“Il faut couper la tête du roi et on ne l’a pas encore fait dans la théorie politique”. When Foucault challenged Hobbes and Bodin’s monolithic concepts of State and sovereignty, the term “globalization” was not particularly widespread and the process of globalization was not yet notably studied. Yet, even though Foucault’s reflection is antecedent, it calls to mind a “classical” debate in the field of globalization studies: that of the relationship between globalization and the nation-state’s sovereignty.
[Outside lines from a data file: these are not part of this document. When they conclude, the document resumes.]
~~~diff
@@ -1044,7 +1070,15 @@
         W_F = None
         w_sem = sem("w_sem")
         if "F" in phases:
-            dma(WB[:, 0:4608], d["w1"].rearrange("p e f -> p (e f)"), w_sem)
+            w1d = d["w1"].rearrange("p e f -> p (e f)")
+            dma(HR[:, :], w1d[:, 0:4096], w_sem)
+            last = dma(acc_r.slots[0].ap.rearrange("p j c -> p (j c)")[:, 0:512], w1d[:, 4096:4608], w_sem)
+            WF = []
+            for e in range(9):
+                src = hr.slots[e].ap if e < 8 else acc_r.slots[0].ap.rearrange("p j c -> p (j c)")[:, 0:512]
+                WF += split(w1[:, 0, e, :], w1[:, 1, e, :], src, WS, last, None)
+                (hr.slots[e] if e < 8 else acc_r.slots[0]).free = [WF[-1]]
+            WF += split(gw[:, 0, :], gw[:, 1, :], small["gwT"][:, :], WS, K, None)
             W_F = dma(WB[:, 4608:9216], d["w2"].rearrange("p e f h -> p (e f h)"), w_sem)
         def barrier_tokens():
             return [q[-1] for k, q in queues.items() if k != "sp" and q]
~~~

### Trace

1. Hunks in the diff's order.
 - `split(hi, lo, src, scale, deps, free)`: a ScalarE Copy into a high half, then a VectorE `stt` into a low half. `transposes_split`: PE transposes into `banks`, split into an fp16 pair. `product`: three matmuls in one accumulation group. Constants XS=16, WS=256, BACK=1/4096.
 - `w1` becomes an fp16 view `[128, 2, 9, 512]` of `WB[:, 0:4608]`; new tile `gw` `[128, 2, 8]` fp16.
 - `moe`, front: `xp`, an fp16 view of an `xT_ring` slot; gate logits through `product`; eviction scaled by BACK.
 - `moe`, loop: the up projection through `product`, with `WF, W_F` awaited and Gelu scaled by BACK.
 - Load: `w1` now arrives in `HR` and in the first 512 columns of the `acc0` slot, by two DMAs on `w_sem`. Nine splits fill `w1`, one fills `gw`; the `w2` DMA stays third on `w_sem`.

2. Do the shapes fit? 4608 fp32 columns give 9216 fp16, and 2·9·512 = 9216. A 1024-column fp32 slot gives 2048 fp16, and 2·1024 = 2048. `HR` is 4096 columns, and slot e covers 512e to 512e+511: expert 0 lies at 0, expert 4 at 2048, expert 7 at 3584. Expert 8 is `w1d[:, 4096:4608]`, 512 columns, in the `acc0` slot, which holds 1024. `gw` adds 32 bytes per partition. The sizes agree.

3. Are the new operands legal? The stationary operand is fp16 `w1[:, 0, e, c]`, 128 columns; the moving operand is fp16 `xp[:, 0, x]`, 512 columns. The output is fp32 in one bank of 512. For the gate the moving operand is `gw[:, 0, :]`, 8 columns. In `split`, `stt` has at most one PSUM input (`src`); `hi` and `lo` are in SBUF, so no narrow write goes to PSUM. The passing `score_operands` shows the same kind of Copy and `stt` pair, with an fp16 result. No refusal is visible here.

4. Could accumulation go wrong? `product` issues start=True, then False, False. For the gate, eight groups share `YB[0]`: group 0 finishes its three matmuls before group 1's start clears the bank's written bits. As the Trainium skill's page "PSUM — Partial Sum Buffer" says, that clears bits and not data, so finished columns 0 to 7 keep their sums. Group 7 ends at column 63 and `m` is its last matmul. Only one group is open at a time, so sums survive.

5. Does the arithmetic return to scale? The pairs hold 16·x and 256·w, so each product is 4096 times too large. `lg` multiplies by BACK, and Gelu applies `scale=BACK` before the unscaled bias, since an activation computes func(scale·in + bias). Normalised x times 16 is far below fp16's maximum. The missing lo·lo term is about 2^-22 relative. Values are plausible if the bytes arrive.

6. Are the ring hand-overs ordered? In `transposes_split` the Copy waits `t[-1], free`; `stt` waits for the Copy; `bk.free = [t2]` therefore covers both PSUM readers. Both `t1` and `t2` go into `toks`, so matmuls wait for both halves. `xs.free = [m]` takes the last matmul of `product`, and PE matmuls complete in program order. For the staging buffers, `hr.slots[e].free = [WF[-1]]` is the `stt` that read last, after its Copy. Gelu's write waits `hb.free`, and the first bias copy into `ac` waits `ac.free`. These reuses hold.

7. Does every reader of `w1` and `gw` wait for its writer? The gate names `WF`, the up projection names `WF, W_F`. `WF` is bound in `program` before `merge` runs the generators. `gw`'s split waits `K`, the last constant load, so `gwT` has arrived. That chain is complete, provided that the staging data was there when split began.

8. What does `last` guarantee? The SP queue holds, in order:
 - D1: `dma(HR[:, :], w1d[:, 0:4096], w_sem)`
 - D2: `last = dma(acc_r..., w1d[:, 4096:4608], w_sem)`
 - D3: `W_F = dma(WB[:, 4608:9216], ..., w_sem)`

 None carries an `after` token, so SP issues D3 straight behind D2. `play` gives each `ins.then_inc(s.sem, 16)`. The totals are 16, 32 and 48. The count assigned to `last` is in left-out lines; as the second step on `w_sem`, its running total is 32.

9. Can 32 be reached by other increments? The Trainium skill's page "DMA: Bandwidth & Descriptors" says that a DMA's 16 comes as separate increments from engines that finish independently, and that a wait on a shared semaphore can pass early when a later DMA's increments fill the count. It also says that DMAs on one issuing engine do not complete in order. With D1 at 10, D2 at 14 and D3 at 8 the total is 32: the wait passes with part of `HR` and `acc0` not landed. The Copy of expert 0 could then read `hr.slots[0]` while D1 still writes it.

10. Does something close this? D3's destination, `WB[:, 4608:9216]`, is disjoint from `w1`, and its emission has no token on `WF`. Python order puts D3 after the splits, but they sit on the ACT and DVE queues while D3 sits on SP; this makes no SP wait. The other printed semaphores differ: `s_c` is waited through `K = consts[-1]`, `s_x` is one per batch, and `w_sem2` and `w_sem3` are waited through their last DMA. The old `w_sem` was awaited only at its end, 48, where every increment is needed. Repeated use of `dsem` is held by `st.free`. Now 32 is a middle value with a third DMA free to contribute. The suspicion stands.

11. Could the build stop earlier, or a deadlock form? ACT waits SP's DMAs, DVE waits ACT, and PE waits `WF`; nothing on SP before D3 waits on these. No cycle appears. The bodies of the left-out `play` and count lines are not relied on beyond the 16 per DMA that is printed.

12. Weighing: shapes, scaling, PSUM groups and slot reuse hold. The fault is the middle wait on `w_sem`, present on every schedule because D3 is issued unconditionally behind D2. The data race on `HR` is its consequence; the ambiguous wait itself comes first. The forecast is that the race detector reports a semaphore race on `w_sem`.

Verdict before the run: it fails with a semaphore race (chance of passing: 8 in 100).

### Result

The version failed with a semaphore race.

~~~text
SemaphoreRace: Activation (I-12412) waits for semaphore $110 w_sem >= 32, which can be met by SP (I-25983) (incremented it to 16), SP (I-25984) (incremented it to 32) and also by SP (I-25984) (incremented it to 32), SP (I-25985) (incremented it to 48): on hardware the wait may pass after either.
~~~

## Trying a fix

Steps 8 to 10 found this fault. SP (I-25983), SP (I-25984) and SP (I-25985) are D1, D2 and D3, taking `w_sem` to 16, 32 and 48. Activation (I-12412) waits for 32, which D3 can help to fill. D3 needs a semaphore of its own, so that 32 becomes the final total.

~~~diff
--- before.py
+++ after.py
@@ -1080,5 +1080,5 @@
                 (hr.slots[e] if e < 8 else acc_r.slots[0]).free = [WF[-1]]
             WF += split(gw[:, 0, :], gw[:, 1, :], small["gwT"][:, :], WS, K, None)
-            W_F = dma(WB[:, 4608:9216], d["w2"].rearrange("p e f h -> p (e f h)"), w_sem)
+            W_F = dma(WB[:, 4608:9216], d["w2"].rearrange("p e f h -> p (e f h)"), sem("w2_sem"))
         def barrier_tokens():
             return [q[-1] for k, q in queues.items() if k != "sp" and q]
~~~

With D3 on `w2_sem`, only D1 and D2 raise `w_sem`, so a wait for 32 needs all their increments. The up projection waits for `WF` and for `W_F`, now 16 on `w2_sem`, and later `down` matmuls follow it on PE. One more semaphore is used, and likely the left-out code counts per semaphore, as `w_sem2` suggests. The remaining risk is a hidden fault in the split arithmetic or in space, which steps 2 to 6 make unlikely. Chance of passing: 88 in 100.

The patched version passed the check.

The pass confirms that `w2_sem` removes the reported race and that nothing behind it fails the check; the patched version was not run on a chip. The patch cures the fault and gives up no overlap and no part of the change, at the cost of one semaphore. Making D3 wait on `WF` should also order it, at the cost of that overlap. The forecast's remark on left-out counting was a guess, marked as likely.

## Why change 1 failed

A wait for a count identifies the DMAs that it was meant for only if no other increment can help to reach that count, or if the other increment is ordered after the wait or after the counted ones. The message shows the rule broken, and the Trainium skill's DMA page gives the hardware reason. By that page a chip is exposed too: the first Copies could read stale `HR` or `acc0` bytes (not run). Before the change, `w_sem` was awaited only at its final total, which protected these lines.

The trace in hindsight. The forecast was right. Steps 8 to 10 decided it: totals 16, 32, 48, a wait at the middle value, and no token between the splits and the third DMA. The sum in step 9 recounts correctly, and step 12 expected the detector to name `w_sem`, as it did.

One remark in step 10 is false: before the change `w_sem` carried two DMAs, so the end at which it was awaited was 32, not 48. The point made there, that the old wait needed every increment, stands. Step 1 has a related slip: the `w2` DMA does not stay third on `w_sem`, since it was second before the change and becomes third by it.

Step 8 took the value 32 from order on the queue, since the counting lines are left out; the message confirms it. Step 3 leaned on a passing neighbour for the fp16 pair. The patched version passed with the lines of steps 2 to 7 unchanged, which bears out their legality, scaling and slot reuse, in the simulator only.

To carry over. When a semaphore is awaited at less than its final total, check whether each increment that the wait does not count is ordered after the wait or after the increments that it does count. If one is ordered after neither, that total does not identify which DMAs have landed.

As pointed out by Stephen D. King (Grave New World. The End of Globalization, the Return of History), globalization is not a teleological and inevitable necessity; on the contrary, it originates from the crossing of social, political, economic (in short: human) relations established by several actors, including the nation-states. Indeed, as stressed by many scholars, the relationship between nation-states and globalization is far from being mutually exclusive: there is no either/or situation. Instead, one can observe a continual interaction in which, however, the ation-states transform themselves.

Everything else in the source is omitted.